As a sell-off rocks the US giants, is this the end of easy-money Big Tech?

>

If a sell-off turns the American giants upside down, is this the end of the easy money-making Big Tech or will the artificial realm of Metaverse be the place to make money soon or ever?

<!–

<!–

<!–<!–

<!–

<!–

<!–

Will tea Metaverse soon or ever be the place to make money?

That’s the question investors have been asking this week, as the outlook for US tech giants betting on this, or any other form of life-changing innovation, suddenly looks a lot less rosy.

For now, Wall Street seems disenchanted with the global “disruptive” technology companies in Silicon Valley or Seattle. In recent days, traders have been selling shares in Meta – owner of Facebook, Instagram and WhatsApp and a leading member of the movement who believes the Metaverse is “fundamental to the future.”

Harsh Reality: Facebook Owner’s $69 Billion Bet on the Metaverse Has Enraged Investors

Meta is under pressure for his $69 billion bet on this virtual reality orb — and his ability to counter the threat to Instagram from the TikTok video app. As Chris Ford, head of growth equities at Sanlam Investments, points out, TikTok is not only the world’s largest social media platform, it is also owned by the Chinese.

As Ford points out, the perception may be shifting that America is the only center of innovation worth supporting.

At the beginning of this year, Meta’s market value was close to $1 trillion. Now it’s down nearly $263 billion, leaving Mark Zuckerberg, the boss and largest shareholder of Meta, a little less wealthy than before.

Many British investors have also gotten worse. They include not only those in technology funds and trusts, but also investors with savings in some general funds.

Concerns over Meta’s strategy have exposed the faltering profits of other tech titans.

Shares of Google owner Alphabet have fallen 35 percent this year. Apple stock has suffered less, but, as this column has reported, the iPhone maker is now considered more of a luxury goods company.
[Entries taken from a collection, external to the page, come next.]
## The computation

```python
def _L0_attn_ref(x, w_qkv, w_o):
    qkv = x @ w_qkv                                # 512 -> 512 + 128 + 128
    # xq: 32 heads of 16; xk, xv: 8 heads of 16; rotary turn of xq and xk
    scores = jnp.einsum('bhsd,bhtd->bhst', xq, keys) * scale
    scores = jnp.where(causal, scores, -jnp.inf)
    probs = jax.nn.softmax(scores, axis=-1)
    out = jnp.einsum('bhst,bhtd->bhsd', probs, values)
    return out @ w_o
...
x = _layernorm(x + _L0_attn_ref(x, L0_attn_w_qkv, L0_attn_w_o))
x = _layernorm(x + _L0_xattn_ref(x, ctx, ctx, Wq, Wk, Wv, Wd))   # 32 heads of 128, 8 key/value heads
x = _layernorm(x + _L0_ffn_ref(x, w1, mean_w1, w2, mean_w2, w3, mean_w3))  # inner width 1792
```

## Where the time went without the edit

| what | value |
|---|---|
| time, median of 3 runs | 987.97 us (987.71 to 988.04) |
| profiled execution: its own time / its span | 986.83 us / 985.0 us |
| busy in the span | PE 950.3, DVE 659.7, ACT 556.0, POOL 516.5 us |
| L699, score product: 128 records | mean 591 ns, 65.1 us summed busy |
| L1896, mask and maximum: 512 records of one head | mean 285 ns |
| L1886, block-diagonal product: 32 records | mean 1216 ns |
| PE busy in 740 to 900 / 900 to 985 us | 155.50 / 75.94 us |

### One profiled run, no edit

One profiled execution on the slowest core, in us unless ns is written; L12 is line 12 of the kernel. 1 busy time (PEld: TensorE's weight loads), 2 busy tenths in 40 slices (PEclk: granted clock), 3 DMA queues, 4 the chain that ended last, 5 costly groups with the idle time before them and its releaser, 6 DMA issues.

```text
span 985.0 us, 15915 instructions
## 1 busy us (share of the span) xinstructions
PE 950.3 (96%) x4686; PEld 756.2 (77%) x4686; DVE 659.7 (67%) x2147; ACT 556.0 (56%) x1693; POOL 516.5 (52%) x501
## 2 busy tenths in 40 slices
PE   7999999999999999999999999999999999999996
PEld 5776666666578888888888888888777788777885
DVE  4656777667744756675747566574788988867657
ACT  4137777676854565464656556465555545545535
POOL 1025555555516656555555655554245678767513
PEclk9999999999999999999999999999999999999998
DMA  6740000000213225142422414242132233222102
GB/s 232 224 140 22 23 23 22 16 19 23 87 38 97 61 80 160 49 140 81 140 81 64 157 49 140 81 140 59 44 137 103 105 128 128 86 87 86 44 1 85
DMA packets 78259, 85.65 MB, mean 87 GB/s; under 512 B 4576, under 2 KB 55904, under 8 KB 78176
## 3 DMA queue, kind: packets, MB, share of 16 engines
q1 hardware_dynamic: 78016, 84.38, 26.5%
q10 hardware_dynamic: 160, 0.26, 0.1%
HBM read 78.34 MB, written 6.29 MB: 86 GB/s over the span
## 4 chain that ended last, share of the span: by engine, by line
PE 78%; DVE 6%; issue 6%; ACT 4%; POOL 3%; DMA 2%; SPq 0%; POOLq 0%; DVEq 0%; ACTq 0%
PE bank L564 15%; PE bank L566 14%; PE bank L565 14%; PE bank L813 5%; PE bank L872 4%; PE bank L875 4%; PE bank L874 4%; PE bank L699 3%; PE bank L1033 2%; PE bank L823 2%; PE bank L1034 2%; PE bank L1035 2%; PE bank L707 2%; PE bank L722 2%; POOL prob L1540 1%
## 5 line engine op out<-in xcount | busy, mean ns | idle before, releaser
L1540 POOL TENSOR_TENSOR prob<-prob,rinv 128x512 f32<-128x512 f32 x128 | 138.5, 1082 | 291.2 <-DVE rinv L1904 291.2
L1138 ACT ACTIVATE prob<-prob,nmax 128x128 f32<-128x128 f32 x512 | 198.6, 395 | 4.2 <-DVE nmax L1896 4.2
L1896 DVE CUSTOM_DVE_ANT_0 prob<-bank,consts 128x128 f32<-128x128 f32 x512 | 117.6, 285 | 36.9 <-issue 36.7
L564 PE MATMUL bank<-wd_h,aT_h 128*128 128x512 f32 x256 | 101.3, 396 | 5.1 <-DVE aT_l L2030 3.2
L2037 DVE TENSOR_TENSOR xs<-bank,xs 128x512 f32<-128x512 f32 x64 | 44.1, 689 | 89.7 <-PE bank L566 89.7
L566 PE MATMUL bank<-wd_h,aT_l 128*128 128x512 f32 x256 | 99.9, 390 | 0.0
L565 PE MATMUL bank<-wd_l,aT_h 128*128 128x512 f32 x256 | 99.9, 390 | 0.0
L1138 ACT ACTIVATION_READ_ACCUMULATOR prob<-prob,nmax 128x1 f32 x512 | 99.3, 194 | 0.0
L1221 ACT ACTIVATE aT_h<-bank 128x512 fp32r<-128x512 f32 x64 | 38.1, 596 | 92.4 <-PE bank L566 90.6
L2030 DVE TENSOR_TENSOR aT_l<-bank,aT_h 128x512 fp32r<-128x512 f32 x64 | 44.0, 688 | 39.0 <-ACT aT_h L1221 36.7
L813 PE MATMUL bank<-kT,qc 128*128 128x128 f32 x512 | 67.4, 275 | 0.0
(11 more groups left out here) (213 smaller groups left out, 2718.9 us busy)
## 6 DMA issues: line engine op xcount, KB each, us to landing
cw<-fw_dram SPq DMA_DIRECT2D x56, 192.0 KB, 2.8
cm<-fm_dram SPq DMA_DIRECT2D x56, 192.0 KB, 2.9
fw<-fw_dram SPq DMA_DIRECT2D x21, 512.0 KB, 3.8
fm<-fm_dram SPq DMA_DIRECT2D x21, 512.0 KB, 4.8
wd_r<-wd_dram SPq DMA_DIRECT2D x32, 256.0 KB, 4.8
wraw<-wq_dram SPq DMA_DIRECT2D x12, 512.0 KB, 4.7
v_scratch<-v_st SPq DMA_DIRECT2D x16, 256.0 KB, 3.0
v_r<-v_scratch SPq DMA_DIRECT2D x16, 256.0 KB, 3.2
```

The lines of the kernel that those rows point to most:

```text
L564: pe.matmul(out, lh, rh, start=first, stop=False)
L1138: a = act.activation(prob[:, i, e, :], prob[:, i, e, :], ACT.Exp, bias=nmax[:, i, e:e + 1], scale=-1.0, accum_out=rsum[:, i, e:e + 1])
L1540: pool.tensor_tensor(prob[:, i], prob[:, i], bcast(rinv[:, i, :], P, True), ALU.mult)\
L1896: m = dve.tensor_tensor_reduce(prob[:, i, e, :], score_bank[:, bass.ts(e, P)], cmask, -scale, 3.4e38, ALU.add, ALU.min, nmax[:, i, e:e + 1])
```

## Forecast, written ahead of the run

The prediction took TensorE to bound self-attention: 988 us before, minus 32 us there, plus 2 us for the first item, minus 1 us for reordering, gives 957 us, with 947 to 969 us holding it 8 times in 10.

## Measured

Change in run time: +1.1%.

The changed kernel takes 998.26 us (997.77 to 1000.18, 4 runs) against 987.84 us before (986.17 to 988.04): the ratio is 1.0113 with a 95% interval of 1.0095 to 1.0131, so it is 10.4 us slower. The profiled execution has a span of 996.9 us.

This may come as a comfort to those with money in the F&C trust, where Apple is the third-largest holding company and Microsoft the largest. Microsoft shares, which have fallen 33 percent since January, are also owned by Fundsmith, another very popular fund. Should Wall Street’s newfound distaste for technology then signal to British investors to end their relationship with these American names? Tech stocks have thrived, in part thanks to low interest rates and the environment of easy money that is now changing rapidly.

Bestinvest’s Jason Hollands is cautious.

‘We are in a very different environment. The easy money days of quantitative easing gave these stocks a boost. “We’re not going back any time soon.”

If you can afford to do so, you may be tempted to sit back and wait for some relaxation in the current economic and geopolitical turmoil, and share the view of Ford, who claims this week’s defeat was an overreaction. He believes that the admiration for tech companies and their disruptive power in the pandemic may be exaggerated, but the current pessimism is misplaced as the potential for artificial intelligence (Ai) is not yet fully recognised.

AI will be a major focus at Alphabet and Microsoft. They engage with what Ford describes as the more “prosaic parts of the Metaverse,” using it, for example, as a means of sharing manufacturing designs, rather than as a place for avatars to socialize. if you have savings in a technology fund, 90 percent of it will likely be invested in the US, meaning you may not be exposed to innovations hatched elsewhere. China may have already preceded the US, but this is overshadowed by sanctions against its manufacturers.

These considerations should send a signal to anyone willing to participate in the rewards of innovation to cast their net wide.

For example, the Augmentum trust invests in fintech companies that support the digital transition of traditional banks.

This confidence, with a 41 per cent discount to the net worth of its assets following recent industry devastation, is a bet on UK plc. As manager Tim Levene says, 17 of the 24 holdings are British players in a global market that could be worth $12 trillion in a few years.

I will continue to be an investor in F&C, Fundsmith and in the Scottish Mortgage Trust, which has part of TikTok owner ByteDance.

Despite my love for a bargain, I don’t intend to follow the AllianceBernstein brokerage’s advice to shut up and buy Meta, as it seems the disrupter has already been disrupted.